Question

${10^{24}}$ molecules of solute are dissolved in ${10^{25}}$ molecules of solvent, the mole fraction of solute in solution is:
A. $0.09$
B. $0.08$
C. $0.07$
D. $0.9$

Answer 1

Mole can be defined as the amount of substance that contains as many elementary entities as there are atoms in $0.012{\text{kg}}$ of carbon-12. The entities may be atoms, molecules, ions or other particles. Mole fraction is the number of moles of solute divided by the total number of moles in the solution.

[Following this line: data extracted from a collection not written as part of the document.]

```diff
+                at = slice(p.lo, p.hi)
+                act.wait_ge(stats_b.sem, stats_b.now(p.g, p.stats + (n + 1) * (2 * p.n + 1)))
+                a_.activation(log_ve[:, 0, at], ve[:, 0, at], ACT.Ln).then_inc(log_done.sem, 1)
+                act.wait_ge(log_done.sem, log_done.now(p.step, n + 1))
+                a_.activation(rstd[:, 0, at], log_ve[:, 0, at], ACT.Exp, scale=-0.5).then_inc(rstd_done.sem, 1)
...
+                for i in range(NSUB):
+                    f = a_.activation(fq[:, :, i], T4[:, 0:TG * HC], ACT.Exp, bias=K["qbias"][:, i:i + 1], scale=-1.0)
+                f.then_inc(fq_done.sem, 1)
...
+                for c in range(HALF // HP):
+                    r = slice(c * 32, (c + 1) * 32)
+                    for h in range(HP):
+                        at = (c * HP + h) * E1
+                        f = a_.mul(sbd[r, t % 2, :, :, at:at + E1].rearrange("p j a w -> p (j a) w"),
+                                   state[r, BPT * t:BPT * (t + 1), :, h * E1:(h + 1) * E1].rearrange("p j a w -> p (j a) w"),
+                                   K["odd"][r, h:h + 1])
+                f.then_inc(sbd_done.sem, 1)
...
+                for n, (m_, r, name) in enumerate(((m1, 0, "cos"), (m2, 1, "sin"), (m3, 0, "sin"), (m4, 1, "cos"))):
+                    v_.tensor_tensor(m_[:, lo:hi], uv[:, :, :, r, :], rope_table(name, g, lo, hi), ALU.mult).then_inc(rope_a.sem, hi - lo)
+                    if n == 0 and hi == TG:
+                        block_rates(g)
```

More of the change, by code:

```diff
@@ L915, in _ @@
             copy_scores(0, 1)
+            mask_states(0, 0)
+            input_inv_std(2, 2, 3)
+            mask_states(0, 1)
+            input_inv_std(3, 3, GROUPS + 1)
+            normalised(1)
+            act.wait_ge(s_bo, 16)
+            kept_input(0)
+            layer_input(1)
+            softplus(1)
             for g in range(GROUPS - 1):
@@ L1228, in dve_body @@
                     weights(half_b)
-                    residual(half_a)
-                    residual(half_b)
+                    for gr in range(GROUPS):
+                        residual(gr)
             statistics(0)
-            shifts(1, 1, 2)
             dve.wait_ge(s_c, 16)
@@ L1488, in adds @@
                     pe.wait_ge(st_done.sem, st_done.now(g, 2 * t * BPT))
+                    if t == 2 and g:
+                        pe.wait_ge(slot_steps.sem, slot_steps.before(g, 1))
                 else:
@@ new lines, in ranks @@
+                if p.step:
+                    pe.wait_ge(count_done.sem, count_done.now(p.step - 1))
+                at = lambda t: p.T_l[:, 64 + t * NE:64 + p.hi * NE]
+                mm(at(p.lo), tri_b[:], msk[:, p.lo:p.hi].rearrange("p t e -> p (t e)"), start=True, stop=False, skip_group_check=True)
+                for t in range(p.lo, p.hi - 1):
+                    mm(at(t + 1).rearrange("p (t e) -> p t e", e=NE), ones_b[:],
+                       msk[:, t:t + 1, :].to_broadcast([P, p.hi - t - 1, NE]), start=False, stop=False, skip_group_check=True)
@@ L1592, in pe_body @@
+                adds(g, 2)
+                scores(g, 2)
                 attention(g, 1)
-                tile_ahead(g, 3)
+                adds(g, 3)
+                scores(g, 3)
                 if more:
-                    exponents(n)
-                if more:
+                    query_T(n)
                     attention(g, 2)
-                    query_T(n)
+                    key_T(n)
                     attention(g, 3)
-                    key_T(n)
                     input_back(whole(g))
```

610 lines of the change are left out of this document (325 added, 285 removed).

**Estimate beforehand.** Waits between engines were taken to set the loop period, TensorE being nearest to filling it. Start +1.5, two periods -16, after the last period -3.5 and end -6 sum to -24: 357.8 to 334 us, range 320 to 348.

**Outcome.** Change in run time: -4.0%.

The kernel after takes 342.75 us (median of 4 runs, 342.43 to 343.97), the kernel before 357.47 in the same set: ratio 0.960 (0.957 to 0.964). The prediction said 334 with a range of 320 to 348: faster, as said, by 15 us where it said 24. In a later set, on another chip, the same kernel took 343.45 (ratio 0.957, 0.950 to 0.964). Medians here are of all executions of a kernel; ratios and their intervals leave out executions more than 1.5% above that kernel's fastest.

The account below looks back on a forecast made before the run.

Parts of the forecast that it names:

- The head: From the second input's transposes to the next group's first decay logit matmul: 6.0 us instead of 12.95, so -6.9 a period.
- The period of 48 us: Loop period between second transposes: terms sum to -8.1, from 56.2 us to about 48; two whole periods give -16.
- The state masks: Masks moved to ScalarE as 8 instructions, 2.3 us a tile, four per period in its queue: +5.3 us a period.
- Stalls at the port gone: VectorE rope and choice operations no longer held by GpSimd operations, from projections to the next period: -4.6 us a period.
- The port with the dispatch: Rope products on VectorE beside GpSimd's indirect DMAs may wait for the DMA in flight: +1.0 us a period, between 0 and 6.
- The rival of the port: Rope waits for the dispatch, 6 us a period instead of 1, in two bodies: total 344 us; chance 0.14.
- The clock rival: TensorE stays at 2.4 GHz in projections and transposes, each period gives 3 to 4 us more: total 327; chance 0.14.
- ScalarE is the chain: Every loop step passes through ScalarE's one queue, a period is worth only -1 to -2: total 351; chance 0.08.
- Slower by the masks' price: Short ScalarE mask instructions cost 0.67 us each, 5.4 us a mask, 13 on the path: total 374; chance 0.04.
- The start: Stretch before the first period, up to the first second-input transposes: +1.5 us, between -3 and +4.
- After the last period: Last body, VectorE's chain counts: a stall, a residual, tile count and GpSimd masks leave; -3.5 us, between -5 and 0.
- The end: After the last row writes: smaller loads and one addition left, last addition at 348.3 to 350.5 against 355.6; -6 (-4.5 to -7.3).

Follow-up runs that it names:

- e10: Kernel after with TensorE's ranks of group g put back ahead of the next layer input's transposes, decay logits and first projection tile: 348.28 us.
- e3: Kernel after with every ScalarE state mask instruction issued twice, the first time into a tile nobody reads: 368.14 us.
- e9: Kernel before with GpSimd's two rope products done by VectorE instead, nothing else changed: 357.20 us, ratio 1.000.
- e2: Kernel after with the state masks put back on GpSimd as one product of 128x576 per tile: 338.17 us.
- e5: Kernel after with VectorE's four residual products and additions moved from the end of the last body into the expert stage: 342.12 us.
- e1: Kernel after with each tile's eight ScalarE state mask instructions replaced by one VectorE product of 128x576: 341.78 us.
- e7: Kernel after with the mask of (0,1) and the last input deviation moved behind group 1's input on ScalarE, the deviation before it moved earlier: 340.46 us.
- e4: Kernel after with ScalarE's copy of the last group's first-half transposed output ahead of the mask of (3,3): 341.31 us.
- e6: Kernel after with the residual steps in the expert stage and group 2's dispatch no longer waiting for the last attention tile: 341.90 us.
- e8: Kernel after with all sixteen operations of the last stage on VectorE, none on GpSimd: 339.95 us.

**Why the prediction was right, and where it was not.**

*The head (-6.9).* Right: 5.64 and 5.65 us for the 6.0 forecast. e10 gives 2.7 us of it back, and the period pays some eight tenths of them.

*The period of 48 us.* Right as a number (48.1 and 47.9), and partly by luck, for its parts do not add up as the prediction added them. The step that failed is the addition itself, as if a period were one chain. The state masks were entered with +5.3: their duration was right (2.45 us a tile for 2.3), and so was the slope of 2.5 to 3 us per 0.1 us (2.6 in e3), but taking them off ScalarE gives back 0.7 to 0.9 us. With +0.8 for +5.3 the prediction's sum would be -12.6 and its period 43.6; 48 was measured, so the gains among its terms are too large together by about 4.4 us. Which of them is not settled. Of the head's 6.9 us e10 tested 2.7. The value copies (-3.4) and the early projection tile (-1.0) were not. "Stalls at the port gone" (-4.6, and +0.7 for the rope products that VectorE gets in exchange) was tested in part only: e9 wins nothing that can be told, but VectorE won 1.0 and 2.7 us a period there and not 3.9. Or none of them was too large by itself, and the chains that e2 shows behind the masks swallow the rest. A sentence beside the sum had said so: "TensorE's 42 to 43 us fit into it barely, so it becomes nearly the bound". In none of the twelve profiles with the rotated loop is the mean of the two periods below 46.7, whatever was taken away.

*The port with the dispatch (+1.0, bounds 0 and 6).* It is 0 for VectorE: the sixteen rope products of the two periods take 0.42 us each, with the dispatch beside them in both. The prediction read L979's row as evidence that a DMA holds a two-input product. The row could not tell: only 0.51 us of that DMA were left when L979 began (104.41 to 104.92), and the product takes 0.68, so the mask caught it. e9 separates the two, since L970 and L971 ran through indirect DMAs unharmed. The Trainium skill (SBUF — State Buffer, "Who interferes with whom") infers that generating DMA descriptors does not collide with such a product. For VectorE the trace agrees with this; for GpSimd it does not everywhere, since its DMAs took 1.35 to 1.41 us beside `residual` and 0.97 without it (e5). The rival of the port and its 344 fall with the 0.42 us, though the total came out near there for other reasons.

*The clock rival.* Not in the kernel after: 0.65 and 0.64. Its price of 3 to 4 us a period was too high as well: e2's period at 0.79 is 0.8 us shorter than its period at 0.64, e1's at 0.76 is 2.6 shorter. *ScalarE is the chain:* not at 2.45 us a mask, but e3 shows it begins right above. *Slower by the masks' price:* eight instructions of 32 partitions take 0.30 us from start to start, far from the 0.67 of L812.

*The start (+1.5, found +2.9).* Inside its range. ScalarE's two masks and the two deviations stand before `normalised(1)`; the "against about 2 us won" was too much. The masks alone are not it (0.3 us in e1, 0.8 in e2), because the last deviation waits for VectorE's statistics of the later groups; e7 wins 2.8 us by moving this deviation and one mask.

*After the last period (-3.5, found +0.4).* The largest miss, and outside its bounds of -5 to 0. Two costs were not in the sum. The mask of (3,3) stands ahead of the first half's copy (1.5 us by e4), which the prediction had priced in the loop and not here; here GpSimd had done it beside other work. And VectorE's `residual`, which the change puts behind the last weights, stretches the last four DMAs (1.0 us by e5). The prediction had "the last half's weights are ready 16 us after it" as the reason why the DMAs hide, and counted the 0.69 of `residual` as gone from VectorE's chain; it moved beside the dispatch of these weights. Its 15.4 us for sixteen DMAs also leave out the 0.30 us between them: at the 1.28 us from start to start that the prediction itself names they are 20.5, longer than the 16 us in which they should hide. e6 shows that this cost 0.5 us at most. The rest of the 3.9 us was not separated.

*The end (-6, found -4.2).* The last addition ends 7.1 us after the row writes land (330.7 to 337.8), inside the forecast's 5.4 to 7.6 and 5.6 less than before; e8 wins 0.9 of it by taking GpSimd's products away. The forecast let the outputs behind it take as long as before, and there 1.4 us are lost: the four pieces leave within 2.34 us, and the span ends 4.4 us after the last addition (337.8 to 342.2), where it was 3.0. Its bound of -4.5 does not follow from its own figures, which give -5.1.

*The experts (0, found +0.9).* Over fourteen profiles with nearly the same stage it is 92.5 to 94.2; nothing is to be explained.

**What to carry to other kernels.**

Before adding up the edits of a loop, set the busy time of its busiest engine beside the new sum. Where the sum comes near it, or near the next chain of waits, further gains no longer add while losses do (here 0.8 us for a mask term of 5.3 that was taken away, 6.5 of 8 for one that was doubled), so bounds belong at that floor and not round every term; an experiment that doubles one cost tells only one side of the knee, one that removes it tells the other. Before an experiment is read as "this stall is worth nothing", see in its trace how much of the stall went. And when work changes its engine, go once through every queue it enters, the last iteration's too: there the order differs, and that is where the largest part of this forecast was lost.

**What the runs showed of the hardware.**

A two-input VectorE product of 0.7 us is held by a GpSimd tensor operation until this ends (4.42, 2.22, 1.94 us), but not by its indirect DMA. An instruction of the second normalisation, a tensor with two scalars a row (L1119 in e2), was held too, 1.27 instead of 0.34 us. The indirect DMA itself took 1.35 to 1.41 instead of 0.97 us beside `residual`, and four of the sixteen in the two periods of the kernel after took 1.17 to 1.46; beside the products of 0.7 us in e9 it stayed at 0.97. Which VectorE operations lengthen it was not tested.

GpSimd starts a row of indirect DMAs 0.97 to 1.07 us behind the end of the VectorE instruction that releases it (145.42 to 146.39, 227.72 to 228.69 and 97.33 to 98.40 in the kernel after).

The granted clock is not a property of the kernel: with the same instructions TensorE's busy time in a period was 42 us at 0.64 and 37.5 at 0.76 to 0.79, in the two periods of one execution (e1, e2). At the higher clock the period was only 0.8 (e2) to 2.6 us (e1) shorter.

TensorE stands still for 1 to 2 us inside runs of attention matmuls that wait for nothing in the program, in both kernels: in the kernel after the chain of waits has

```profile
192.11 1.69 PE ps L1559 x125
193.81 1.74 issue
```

Complete step by step answer:
A mole is a certain amount of material corresponding to a specified number of molecules, atoms, electrons, or any other specified types of particles. The word has been introduced by William Ostwald. Later mole has been approved as an SI unit. In the SI system, a mole is composed of $6.022 \times {10^{23}}$ molecules. This number is called Avogadro number.
Number of moles can be represented as mass divided by molecular weight.
Mole fraction is simply the number of moles of a particular compound in a mixture or solution divided by the total number of moles in the mixture of solution.
Let’s consider the solute is named as A and the solvent is named as B. Number of moles of solute A is denoted by ${{\text{n}}_{\text{A}}}$ and number of moles of solvent B is denoted by ${{\text{n}}_{\text{B}}}$.
Therefore mole fraction of A can be expressed as:
${{\text{X}}_{\text{A}}} = \dfrac{{{{\text{n}}_{\text{A}}}}}{{{{\text{n}}_{\text{A}}} + {{\text{n}}_{\text{B}}}}}$
It is given that ${{\text{n}}_{\text{A}}} = {10^{24}}$and ${{\text{n}}_{\text{B}}} = {10^{25}}$.
Substituting these values in the above equation, we get
${{\text{X}}_{\text{A}}} = \dfrac{{{{10}^{24}}}}{{{{10}^{24}} + {{10}^{25}}}} = \dfrac{{{{10}^{24}}}}{{1.1 \times {{10}^{25}}}} = 0.09$
Therefore option A is correct.

Additional information- Mole fraction is temperature independent. A mixture of known mole fractions can be prepared by weighing the masses of constituents. When ideal gases are mixed, mole fraction can be expressed as ratio of partial pressure to total pressure of mixture.

Note:
Concentration can also be derived from the number of moles. Concentration generally refers to the quantity of some substance per unit volume. Mass per unit volume, moles per unit volume, parts per million, parts per million by volume, molarity, molality and normality are some ways of expressing concentration.